(Stored items from a collection)
▼

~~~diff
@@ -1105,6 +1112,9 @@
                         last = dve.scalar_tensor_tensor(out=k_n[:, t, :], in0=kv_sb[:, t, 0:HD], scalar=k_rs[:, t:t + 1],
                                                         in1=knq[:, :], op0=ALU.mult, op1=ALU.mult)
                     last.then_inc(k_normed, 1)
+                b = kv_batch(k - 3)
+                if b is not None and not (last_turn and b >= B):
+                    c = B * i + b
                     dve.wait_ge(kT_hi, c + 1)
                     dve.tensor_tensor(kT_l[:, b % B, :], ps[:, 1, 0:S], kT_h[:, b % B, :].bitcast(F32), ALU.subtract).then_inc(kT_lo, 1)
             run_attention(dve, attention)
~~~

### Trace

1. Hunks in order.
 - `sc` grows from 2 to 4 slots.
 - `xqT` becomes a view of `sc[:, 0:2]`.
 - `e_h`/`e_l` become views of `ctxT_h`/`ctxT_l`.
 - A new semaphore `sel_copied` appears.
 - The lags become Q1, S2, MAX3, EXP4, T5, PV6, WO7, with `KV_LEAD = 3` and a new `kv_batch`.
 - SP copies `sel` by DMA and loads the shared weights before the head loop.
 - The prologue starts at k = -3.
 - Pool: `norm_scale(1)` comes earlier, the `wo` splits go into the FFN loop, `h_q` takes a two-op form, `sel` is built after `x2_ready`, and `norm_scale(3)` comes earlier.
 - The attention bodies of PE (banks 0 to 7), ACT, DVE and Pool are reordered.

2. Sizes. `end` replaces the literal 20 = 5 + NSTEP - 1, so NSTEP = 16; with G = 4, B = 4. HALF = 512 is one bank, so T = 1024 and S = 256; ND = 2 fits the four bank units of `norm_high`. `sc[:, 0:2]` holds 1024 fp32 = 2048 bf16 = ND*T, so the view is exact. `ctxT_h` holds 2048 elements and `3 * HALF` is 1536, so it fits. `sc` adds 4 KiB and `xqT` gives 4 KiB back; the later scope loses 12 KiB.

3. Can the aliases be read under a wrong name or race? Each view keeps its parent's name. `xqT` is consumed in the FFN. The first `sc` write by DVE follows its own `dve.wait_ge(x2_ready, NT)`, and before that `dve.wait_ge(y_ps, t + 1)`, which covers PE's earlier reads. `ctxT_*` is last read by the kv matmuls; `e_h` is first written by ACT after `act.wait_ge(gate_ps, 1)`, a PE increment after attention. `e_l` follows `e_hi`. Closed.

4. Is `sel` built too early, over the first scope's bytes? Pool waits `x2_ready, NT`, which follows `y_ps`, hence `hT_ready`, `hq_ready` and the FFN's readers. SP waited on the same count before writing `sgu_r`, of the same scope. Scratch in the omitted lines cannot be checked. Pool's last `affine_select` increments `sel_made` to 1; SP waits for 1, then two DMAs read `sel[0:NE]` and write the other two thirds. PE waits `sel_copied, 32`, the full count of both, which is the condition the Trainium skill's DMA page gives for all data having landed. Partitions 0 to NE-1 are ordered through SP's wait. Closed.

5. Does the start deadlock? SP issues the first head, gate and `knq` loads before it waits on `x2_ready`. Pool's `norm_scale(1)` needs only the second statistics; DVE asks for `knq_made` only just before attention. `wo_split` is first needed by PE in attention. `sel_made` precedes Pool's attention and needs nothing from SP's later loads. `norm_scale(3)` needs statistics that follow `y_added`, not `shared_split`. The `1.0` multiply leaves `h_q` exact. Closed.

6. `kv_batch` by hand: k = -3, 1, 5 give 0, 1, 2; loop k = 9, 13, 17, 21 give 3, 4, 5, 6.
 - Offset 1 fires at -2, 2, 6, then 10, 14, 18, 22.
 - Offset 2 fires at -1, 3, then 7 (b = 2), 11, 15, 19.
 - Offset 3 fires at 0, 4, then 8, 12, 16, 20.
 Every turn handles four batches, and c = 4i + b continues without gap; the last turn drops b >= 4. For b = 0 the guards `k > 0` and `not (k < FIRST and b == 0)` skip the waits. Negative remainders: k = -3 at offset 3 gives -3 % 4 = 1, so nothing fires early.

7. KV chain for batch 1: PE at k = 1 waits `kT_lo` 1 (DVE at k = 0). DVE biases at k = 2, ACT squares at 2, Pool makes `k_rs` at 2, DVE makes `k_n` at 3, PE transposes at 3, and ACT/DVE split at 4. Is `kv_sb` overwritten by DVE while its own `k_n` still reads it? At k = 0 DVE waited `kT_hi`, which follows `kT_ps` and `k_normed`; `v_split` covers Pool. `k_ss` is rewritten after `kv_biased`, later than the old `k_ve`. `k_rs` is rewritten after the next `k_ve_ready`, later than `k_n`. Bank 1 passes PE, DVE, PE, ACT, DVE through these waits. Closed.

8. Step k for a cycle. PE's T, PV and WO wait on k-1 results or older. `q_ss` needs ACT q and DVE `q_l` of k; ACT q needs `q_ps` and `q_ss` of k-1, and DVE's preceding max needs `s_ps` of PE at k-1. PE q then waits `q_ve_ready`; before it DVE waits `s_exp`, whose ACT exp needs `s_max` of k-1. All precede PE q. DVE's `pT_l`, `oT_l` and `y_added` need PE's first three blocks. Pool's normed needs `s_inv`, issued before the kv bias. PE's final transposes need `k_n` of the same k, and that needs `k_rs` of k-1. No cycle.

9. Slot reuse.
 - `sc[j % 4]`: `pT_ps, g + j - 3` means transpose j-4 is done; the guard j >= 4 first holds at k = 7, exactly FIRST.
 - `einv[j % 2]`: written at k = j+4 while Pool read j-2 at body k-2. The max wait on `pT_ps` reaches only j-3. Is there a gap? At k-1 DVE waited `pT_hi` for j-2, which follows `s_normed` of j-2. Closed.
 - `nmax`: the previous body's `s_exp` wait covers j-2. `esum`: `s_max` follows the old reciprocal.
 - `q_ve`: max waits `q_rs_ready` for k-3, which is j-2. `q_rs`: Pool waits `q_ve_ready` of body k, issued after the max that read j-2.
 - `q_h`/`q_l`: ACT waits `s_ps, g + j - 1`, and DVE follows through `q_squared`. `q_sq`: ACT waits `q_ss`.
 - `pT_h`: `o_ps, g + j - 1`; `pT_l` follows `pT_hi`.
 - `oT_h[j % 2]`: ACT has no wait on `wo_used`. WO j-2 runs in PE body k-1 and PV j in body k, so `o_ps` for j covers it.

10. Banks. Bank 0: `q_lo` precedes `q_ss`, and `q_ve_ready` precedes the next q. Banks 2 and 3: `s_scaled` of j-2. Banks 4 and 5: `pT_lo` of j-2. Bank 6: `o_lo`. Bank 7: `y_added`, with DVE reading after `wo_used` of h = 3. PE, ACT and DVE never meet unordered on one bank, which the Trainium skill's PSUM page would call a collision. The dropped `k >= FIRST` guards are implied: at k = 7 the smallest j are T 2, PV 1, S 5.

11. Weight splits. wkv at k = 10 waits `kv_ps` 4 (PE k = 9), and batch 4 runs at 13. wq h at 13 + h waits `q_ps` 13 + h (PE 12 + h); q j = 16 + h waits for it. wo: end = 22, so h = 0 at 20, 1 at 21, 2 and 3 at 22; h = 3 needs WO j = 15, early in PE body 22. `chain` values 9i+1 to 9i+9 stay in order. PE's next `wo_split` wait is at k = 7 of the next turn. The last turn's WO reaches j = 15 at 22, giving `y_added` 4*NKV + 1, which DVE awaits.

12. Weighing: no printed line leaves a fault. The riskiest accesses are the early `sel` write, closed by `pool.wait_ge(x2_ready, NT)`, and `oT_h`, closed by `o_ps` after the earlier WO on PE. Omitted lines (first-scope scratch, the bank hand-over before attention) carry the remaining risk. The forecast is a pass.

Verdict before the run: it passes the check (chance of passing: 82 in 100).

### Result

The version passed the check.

▲

### Work to be completed
Please copy, exactly and with nothing else, the lines above beginning at the line that has "7, exactly FIRST." and ending with the line that has "10. Banks. Bank".

### Reply
 - `sc[j % 4]`: `pT_ps, g + j - 3` means transpose j-4 is done; the guard j >= 4 first holds at k = 7, exactly FIRST.
 - `einv[j % 2]`: written at k = j+4 while Pool read j-2 at body k-2. The max wait on `pT_ps` reaches only j-3. Is there a gap? At k-1 DVE waited `pT_hi` for j-2, which follows `s_normed` of j-2. Closed.
 - `nmax`: the previous body's `s_exp` wait covers j-2. `esum`: `s_max` follows the old reciprocal.
 - `q_ve`: max waits `q_rs_ready` for k-3, which is j-2. `q_rs`: Pool waits `q_ve_ready` of body k, issued after the max that read j-2.
 - `q_h`/`q_l`: ACT waits `s_ps, g + j - 1`, and DVE follows through `q_squared`. `q_sq`: ACT waits `q_ss`.
 - `pT_h`: `o_ps, g + j - 1`; `pT_l` follows `pT_hi`.
 - `oT_h[j % 2]`: ACT has no wait on `wo_used`. WO j-2 runs in PE body k-1 and PV j in body k, so `o_ps` for j covers it.

10. Banks. Bank 0: `q_lo` precedes `q_ss`, and `q_ve_ready` precedes the next q. Banks 2 and 3: `s_scaled` of j-2. Banks 4 and 5: `pT_lo` of j-2. Bank 6: `o_lo`. Bank 7: `y_added`, with DVE reading after `wo_used` of h = 3. PE, ACT and DVE never meet unordered on one bank, which the Trainium skill's PSUM page would call a collision. The dropped `k >= FIRST` guards are implied: at k = 7 the smallest j are T 2, PV 1, S 5.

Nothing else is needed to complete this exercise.